3. The author begins Chapter 9 “What’s Love Got to Do with It?” by saying that trauma patients will often receive five or six unrelated diagnoses and prescriptions during the course of their treatment and that these will depend on which aspect of their case the doctor in question regards as most significant. None of these diagnoses will be wrong, but neither will they address the root of the issue — trauma. What are you thoughts on this?
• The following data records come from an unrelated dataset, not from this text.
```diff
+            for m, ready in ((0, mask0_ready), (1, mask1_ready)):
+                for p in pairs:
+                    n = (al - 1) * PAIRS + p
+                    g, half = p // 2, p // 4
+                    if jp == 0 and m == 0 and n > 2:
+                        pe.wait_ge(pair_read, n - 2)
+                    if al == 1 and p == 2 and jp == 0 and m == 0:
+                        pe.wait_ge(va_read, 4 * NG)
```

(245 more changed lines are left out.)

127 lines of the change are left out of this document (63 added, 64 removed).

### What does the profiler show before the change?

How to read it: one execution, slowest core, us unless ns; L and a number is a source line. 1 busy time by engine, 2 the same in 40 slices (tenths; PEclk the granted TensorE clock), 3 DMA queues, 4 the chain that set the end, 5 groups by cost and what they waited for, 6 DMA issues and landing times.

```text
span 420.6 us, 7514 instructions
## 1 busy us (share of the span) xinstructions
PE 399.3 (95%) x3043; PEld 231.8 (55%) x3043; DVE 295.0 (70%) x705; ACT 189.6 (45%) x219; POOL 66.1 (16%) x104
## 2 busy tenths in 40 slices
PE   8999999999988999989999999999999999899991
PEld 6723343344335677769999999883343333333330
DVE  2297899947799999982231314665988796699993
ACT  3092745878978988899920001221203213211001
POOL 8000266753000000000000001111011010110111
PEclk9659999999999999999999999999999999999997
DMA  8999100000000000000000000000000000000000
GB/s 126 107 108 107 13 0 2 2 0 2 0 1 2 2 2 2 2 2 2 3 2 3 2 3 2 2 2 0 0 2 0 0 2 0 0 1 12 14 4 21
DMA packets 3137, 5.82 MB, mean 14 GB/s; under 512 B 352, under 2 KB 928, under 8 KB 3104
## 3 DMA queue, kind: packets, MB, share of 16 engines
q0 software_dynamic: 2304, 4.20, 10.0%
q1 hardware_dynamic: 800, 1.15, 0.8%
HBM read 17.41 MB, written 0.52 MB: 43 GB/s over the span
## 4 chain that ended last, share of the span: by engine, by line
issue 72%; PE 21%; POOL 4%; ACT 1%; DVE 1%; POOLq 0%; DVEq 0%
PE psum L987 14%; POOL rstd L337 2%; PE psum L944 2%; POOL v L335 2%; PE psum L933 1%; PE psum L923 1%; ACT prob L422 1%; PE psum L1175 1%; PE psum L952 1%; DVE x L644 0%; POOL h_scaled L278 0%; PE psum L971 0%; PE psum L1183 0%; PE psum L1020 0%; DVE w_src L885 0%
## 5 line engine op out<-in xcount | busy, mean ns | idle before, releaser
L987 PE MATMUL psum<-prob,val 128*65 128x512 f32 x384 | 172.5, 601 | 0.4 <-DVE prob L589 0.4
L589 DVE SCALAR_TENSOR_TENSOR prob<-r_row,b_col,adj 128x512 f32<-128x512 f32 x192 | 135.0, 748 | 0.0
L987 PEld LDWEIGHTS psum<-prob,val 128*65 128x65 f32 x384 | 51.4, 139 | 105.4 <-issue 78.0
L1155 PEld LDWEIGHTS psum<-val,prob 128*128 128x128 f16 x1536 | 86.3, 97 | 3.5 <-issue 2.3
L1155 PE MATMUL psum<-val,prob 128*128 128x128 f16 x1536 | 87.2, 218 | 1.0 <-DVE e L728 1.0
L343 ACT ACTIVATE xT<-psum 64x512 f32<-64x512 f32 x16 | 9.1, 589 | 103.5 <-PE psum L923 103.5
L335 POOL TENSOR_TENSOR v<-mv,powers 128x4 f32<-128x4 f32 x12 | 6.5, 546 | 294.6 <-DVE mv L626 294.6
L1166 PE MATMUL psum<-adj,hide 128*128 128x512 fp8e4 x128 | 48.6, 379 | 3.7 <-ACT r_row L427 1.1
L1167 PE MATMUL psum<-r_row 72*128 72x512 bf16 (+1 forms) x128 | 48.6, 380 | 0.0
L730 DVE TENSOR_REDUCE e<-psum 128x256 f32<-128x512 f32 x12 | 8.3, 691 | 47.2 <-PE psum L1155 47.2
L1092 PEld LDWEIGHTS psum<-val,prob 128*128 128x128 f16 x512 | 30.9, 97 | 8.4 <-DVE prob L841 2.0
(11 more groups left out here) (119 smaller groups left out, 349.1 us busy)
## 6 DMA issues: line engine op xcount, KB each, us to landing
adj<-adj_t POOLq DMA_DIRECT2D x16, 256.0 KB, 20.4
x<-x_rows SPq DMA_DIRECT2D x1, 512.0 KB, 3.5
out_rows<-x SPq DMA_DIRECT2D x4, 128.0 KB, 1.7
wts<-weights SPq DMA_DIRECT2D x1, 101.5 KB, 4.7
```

Do you have any personal opinions or stories on how folx affected by trauma are treated by the medical profession/system?
4. Can you point to a specific passage that struck you personally - as interesting, profound, incomprehensible, or illuminating?
Part II: This is Your Brain on Trauma
Required Reading:
Chapter 4 - Running for Your Life: The Anatomy of Survival
Chapter 5 - Body-Brain Connection
Chapter 6 - Losing Your Body, Losing Yourself
Discussion Prompts:
Were you aware that trauma can manifest in physical ways?
Noam, the boy who witnessed the 9/11 attack, had the agency to run away and dream up a solution for the future which is an extreme contrast to the paralysis experienced by victims of trauma. Do you have any thoughts on this example shared by the author, or did you want to share what came up for you after reading Noams story?
What are your thoughts on the stark difference between how Stan and Ute responded to the 87 car pileup?
What are some of the practices you use in your daily life to “to live fully and securely in the present?”
What are some practices/things you do to cultivate a more loving relationship with your body?
Can you point to a specific passage that struck you personally - as interesting, profound, incomprehensible, or illuminating?
Part I: The Rediscovery of Trauma
Required Reading:
Overview: Part I - The Rediscovery of Trauma
Chapter 1 - Lessons from Vietnam Veterans
Chapter 2 - Revolutions in Understanding Mind and Brain
Chapter 3 - Looking into the Brain: The Neuroscience Revolution
Discussion Prompts:
If you’ve ever lost yourself, what did you do to find yourself?
Can you point to a specific passage that struck you personally - as interesting, profound, incomprehensible, or illuminating?
Did you reread any passages? If so, which ones?How did you feel just sitting with the uncomfortableness of what you were reading?
Have you discovered a healthy method to cope with trauma and pain?
What are ways you’ve utilized your imagination to stay present?